» PROBLEM: Return every line from the one with "if n == 1 and" through the one with "g + 4, :], lo(4", inclusive, exactly as it appears below.
--- PROVIDED INFORMATION Enclosed Below ---
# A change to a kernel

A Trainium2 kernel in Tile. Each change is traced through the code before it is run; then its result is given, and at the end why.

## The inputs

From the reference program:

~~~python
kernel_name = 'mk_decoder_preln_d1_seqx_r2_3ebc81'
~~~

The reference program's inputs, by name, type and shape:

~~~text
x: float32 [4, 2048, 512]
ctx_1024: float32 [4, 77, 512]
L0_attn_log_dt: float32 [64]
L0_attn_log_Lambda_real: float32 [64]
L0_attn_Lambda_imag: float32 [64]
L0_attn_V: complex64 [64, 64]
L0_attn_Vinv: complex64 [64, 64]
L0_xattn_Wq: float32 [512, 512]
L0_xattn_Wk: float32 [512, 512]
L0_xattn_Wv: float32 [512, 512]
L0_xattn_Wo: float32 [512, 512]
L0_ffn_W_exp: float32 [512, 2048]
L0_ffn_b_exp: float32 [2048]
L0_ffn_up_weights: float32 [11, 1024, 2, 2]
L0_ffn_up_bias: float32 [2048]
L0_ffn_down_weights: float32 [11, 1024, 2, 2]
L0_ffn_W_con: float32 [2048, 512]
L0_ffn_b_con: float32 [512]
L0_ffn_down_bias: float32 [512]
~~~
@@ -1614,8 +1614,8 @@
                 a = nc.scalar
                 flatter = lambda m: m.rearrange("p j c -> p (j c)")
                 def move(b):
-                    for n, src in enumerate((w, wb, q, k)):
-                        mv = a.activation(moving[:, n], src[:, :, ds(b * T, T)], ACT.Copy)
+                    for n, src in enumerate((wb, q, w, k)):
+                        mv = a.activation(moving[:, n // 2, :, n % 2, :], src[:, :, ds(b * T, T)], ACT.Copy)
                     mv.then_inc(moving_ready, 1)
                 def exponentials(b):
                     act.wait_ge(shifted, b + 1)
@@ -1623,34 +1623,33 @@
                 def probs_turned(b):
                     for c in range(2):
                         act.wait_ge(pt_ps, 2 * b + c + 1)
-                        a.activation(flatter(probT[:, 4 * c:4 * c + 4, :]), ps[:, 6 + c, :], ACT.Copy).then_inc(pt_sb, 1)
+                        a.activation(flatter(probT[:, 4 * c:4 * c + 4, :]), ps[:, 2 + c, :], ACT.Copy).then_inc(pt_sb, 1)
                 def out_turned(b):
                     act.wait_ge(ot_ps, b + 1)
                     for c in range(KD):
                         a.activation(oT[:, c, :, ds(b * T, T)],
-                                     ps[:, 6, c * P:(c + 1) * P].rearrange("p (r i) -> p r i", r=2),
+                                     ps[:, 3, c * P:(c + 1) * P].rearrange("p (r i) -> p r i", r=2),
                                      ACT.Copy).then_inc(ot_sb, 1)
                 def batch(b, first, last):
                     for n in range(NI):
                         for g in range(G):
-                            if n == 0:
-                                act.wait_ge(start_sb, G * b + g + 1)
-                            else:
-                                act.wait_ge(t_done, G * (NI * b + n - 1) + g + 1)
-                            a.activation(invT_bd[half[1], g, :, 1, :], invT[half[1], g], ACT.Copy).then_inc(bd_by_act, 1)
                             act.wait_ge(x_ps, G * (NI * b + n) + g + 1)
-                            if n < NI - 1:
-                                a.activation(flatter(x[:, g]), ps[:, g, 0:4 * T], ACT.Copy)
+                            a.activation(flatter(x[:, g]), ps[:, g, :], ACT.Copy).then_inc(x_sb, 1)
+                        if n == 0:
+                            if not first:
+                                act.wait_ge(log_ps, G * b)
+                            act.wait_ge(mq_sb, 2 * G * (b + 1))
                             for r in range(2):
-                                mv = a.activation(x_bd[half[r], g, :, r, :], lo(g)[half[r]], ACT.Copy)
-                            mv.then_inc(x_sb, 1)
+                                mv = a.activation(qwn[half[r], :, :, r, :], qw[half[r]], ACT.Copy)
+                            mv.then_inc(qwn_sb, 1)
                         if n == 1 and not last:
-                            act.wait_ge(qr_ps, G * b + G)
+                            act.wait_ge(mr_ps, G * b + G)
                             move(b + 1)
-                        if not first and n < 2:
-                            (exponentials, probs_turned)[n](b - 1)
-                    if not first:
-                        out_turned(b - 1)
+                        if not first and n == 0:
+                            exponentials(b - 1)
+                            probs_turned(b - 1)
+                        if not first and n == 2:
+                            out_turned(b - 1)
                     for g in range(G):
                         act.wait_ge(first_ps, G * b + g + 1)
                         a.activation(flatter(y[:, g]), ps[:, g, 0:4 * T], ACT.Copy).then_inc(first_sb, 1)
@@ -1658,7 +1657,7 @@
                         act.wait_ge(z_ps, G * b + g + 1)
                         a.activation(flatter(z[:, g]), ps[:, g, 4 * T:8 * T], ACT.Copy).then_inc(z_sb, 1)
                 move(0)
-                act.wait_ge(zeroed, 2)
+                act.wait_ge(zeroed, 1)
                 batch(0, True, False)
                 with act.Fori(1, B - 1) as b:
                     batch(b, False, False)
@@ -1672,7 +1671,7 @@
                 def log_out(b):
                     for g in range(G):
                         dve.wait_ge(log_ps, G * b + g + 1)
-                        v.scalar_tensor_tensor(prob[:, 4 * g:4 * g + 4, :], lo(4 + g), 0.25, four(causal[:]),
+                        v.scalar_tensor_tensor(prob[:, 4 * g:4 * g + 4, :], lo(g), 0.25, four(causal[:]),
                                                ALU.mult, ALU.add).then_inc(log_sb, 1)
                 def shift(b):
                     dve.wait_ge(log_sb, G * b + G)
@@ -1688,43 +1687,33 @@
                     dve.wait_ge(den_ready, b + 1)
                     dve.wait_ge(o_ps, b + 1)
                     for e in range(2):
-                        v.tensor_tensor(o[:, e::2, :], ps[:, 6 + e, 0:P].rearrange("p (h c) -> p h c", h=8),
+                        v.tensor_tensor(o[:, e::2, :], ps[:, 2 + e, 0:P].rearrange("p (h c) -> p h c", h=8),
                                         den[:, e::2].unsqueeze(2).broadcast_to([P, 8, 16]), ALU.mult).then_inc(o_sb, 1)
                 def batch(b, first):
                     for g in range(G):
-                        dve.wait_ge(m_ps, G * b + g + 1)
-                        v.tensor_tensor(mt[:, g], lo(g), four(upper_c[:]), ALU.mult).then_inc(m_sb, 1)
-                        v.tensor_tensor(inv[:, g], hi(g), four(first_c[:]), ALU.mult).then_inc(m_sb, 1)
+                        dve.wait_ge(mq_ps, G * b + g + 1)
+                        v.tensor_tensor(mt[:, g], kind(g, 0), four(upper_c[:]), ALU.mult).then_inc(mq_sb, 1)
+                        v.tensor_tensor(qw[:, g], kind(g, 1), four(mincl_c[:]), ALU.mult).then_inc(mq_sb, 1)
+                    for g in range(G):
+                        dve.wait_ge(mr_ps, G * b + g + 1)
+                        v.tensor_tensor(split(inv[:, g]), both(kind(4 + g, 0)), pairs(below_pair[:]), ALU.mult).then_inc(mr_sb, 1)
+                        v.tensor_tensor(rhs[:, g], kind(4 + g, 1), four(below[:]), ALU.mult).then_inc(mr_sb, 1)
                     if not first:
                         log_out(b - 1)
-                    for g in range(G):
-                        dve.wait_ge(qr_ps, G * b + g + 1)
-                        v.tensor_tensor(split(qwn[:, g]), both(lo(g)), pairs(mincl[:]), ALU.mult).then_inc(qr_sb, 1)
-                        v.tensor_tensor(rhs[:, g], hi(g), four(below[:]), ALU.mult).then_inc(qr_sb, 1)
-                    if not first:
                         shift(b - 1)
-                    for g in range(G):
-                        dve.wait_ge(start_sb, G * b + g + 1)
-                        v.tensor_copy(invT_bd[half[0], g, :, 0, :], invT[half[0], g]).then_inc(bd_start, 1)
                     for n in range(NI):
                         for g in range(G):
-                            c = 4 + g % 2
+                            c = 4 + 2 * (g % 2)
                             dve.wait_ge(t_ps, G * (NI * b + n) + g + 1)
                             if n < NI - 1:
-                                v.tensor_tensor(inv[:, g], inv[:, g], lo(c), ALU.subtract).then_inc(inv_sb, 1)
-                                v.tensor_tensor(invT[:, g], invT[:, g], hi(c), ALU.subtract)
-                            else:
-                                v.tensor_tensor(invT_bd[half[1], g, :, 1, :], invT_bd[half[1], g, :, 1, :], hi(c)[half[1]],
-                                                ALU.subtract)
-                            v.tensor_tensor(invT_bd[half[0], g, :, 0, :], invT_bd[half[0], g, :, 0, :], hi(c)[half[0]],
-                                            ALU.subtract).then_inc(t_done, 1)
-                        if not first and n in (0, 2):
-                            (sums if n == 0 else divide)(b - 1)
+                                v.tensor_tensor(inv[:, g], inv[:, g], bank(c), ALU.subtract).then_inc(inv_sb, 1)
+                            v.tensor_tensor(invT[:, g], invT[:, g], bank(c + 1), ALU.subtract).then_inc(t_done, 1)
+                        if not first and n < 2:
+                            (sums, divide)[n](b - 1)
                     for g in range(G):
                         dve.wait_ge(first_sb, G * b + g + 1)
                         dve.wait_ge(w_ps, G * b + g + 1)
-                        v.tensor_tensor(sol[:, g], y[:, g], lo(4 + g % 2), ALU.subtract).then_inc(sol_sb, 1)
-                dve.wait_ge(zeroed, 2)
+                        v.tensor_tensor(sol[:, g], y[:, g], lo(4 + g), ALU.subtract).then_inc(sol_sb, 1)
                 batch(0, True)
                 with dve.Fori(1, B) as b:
--- End of Enclosed PROVIDED INFORMATION ---
» SOLUTION TO THE PROBLEM:
                         if n == 1 and not last:
-                            act.wait_ge(qr_ps, G * b + G)
+                            act.wait_ge(mr_ps, G * b + G)
                             move(b + 1)
-                        if not first and n < 2:
-                            (exponentials, probs_turned)[n](b - 1)
-                    if not first:
-                        out_turned(b - 1)
+                        if not first and n == 0:
+                            exponentials(b - 1)
+                            probs_turned(b - 1)
+                        if not first and n == 2:
+                            out_turned(b - 1)
                     for g in range(G):
                         act.wait_ge(first_ps, G * b + g + 1)
                         a.activation(flatter(y[:, g]), ps[:, g, 0:4 * T], ACT.Copy).then_inc(first_sb, 1)
@@ -1658,7 +1657,7 @@
                         act.wait_ge(z_ps, G * b + g + 1)
                         a.activation(flatter(z[:, g]), ps[:, g, 4 * T:8 * T], ACT.Copy).then_inc(z_sb, 1)
                 move(0)
-                act.wait_ge(zeroed, 2)
+                act.wait_ge(zeroed, 1)
                 batch(0, True, False)
                 with act.Fori(1, B - 1) as b:
                     batch(b, False, False)
@@ -1672,7 +1671,7 @@
                 def log_out(b):
                     for g in range(G):
                         dve.wait_ge(log_ps, G * b + g + 1)
-                        v.scalar_tensor_tensor(prob[:, 4 * g:4 * g + 4, :], lo(4 + g), 0.25, four(causal[:]),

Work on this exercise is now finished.